:: GIVEN RECORDS ::
########

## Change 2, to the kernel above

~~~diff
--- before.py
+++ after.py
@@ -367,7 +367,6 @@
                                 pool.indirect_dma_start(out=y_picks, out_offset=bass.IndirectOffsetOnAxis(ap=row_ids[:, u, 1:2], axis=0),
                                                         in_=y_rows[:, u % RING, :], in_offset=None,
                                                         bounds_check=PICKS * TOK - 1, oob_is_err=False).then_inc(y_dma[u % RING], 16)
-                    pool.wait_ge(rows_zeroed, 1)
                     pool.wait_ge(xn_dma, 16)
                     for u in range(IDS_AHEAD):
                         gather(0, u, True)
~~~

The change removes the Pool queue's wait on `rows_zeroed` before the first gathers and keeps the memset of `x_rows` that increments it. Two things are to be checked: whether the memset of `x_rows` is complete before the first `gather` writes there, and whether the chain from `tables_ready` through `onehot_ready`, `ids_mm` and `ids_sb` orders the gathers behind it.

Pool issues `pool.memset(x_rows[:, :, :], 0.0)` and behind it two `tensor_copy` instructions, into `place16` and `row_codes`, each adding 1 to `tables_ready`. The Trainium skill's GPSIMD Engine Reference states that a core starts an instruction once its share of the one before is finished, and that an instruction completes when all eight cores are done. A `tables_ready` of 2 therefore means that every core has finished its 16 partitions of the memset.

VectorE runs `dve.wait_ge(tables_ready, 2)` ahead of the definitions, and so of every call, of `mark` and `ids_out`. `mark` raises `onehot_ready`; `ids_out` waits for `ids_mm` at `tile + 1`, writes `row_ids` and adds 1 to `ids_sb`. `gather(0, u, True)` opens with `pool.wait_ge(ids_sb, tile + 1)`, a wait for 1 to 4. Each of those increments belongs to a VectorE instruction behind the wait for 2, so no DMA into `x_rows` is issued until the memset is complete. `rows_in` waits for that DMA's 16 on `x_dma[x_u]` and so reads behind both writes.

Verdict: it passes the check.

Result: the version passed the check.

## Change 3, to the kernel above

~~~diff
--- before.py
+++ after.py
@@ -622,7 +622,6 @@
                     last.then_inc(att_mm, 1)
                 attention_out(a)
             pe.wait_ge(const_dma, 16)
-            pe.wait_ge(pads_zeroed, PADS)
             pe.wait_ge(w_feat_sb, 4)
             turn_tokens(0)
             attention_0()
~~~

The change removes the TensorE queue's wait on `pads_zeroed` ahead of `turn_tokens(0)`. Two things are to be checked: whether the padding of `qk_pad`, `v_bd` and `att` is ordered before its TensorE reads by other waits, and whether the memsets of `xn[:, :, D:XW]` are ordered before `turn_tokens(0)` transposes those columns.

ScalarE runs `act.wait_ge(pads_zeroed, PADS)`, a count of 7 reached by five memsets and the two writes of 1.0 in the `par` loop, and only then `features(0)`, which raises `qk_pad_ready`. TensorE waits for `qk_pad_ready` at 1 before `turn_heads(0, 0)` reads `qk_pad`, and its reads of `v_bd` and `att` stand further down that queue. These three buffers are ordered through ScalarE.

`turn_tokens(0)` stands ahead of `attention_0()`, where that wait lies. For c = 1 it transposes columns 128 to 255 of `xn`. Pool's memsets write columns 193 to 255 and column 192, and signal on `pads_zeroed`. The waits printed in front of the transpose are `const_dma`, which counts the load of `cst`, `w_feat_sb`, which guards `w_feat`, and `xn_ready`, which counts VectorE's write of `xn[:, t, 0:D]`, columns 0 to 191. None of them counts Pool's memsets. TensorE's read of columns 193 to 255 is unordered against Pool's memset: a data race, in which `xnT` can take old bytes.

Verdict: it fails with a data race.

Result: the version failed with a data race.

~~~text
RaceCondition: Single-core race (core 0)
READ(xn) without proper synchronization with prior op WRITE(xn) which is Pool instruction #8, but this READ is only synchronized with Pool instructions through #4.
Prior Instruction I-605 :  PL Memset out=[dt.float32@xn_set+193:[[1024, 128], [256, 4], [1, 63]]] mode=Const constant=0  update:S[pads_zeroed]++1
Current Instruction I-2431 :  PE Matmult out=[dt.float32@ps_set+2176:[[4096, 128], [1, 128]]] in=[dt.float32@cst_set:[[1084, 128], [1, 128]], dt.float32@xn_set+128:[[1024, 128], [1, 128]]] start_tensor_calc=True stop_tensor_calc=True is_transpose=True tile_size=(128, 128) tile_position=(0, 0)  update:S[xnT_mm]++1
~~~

########

:: TASK INSTRUCTIONS ::
Pull each line holding "Result" out of the listing.

:: TASK RESPONSE ::
Result: the version passed the check.
Result: the version failed with a data race.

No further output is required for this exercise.